Dr Simon Ridley, Head of Research at Alzheimer's Research United Kingdom, said, “We know that dementia is a global problem and it is important to understand more about the risk factors and barriers to diagnosis across different countries. Investigating the social, economic and cultural factors influencing attitudes and access to dementia diagnosis can help shape strategies that could benefit multiple countries across the world. We must ensure long-term investment for dementia research if we are to improve the lives of millions living with this condition worldwide.” (Source: EurekAlert! A service of AAAS King's College London.)
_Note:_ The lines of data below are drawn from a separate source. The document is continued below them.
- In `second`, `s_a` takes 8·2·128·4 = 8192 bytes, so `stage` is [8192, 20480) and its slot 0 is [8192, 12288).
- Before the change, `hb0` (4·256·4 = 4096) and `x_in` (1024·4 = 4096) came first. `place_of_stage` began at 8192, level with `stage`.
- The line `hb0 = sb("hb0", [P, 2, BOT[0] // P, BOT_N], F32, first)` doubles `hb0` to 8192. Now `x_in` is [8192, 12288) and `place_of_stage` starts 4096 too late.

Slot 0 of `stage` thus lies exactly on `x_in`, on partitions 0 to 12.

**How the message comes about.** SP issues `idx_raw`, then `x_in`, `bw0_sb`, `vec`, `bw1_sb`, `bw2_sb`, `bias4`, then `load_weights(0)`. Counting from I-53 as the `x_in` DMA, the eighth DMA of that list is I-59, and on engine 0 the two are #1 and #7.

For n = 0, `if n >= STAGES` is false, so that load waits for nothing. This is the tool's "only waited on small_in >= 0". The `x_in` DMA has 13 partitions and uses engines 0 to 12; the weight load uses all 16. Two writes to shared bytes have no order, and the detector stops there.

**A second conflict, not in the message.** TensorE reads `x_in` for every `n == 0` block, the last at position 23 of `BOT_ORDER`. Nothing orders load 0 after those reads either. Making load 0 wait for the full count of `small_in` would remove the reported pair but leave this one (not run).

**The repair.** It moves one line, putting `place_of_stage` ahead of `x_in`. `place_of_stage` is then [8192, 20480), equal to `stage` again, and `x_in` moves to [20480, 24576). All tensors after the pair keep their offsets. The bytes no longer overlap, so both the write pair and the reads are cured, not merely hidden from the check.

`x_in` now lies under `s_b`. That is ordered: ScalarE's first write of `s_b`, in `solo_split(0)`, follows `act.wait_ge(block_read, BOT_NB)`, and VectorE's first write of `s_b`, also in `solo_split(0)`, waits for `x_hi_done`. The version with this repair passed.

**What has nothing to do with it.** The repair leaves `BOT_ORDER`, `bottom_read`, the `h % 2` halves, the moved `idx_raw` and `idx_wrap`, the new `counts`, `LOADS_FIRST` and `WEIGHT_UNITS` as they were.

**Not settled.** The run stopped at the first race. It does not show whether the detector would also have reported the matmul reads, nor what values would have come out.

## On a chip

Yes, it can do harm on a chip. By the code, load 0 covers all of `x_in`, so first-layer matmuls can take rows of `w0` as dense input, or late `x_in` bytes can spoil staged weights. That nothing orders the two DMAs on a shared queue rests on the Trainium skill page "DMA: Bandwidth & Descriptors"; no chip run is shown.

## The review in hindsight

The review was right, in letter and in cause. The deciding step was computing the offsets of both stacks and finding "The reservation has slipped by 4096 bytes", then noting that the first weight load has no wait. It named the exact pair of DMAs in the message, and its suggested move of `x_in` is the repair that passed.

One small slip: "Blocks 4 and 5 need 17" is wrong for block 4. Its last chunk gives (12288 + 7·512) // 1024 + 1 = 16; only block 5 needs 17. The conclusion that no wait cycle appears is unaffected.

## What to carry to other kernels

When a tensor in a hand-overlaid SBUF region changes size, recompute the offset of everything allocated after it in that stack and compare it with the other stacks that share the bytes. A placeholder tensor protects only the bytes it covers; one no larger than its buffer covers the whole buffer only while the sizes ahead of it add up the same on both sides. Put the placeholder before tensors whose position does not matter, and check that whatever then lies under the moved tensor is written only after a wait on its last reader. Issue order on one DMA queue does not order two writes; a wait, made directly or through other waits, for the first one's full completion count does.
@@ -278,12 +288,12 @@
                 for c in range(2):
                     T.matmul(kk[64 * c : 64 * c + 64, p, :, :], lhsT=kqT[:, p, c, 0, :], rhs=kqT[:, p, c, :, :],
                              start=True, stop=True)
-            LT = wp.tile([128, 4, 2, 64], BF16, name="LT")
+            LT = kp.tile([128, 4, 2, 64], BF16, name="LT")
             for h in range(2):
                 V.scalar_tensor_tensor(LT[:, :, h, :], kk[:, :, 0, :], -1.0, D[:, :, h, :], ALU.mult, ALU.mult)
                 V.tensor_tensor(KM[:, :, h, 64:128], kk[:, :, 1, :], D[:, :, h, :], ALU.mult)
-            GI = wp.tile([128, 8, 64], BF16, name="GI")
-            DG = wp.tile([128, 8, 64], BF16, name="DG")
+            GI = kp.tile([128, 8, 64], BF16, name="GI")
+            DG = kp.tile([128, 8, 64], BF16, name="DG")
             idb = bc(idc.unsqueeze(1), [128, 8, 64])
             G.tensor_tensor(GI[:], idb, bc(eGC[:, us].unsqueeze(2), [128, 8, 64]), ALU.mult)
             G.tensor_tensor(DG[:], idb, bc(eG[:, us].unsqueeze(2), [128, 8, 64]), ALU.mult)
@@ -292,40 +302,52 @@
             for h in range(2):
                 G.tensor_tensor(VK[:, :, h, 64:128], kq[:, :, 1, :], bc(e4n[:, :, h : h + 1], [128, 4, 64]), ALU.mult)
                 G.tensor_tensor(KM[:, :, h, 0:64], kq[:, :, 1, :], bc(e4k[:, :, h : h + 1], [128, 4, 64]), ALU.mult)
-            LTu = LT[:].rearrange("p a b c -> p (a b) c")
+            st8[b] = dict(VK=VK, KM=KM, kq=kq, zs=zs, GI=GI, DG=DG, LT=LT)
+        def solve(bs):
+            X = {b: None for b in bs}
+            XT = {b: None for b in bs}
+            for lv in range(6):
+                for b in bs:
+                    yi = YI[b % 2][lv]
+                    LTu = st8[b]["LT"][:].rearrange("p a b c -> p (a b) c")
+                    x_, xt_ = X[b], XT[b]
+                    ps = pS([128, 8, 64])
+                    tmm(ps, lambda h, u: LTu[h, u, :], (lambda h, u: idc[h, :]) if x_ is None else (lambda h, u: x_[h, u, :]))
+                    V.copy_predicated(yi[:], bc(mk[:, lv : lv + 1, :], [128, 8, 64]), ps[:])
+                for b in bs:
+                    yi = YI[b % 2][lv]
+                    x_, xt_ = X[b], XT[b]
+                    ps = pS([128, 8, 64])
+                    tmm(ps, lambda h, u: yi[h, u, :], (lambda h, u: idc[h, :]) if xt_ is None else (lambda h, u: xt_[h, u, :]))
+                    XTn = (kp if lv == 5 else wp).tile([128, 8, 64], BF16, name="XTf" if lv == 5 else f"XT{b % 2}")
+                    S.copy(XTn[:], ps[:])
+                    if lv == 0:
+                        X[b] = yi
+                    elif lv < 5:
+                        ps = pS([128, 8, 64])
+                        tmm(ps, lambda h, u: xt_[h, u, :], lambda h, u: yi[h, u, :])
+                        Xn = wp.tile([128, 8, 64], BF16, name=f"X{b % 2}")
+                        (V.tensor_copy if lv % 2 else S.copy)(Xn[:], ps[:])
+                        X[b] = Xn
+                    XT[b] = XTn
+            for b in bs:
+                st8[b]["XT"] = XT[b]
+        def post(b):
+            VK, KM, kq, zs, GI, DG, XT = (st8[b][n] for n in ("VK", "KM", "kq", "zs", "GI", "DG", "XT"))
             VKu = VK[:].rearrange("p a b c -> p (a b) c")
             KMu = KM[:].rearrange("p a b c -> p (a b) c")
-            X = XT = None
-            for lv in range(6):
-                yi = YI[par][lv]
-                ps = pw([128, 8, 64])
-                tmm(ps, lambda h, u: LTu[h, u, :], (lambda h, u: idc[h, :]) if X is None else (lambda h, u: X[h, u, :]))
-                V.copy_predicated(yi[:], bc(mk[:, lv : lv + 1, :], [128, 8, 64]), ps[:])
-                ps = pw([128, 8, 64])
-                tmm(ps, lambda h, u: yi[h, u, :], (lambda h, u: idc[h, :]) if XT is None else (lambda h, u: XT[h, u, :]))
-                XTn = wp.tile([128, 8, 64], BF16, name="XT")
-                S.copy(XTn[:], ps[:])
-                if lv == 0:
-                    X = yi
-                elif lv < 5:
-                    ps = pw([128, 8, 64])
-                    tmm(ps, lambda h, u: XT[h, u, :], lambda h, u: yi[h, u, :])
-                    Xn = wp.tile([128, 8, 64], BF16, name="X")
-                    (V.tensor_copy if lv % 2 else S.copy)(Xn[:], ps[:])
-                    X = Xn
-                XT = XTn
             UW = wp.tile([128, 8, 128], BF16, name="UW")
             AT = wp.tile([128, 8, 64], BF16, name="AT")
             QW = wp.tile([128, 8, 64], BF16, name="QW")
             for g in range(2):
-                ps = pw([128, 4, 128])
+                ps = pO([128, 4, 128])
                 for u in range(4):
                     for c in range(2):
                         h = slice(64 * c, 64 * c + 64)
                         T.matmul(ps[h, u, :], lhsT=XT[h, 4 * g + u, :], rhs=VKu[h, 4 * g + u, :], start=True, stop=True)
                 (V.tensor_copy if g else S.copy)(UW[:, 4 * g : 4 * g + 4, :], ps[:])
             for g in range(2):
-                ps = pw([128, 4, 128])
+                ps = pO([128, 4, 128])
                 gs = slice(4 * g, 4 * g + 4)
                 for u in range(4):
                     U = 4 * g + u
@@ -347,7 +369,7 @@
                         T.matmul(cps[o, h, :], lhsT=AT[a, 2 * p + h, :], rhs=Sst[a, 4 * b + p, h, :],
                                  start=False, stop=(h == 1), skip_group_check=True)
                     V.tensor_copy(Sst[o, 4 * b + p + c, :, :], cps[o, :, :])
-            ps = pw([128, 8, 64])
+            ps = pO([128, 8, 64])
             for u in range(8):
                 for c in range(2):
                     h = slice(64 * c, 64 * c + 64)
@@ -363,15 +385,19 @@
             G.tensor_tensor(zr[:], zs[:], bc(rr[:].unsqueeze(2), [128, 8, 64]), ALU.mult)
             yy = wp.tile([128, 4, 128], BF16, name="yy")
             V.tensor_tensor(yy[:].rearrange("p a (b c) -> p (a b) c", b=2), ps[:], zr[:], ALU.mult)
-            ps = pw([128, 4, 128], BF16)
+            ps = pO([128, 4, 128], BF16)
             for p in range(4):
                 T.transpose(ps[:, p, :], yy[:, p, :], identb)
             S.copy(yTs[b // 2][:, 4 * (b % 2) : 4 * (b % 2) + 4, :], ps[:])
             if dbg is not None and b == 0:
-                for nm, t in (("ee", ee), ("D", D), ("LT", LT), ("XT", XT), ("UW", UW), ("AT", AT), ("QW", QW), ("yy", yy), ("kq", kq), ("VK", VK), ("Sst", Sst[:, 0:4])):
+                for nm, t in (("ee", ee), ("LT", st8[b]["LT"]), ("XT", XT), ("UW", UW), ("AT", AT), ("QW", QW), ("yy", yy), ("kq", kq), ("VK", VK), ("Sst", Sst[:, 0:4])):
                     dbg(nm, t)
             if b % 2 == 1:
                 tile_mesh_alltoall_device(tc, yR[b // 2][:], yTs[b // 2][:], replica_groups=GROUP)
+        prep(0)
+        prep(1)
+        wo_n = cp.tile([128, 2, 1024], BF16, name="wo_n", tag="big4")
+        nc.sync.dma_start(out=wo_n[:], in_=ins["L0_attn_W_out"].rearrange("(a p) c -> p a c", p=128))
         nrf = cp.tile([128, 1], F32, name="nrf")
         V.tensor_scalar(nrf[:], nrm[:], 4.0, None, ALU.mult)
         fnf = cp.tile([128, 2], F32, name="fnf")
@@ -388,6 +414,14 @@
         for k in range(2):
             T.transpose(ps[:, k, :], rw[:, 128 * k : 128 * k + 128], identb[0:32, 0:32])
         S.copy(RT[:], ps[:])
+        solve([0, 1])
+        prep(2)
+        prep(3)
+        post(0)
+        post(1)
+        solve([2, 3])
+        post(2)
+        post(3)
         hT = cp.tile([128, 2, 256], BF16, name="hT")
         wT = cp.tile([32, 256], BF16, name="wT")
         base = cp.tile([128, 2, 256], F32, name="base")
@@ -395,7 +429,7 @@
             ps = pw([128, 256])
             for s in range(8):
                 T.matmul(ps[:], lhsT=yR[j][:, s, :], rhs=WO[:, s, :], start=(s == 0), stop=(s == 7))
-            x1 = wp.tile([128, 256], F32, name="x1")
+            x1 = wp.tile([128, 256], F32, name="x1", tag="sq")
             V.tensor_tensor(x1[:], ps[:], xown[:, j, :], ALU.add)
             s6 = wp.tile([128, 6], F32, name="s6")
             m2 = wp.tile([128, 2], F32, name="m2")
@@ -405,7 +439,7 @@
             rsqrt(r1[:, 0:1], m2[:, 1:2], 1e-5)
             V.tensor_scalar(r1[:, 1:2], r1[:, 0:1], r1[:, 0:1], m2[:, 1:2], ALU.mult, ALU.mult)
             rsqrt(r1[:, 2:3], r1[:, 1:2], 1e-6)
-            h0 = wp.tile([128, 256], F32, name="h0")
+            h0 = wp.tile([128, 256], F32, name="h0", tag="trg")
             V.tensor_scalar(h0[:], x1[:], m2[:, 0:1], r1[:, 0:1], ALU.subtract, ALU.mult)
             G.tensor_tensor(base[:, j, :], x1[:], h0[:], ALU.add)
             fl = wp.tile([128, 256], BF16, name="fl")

Chinese Herbal Medicines Are Safe and Effective for Vascular Dementia
Chinese herbal medicine, which has been used for thousands of years in China, has long been considered an effective treatment for vascular dementia. There are already meta-analyses of the effects of herbal extracts (ginkgo biloba and huperzine A) on vascular dementia. However, there has been no systematic review of the efficacy and safety of Chinese herbal medicines for vascular dementia despite its wide use in clinical practice. A recent study published in the Neural Regeneration Research (Vol 8, No. 18, 2013) evaluated the efficacy and safety of Chinese herbal medicines for vascular dementia, using efficacy, Mini-Mental State Examination score, Hasegawa Dementia Scale score, and adverse reactions as evaluation indices by performing a meta-analysis. The results suggested that Chinese herbal medicine appears to be safer and more effective than control measures in the treatment of vascular dementia. Chinese herbal medicines for vascular dementia exert characteristics of syndrome differentiation of traditional Chinese medicine and have good potential in the clinic. (Source: EurekAlert! A service of AAAS and Neural Regeneration Research.)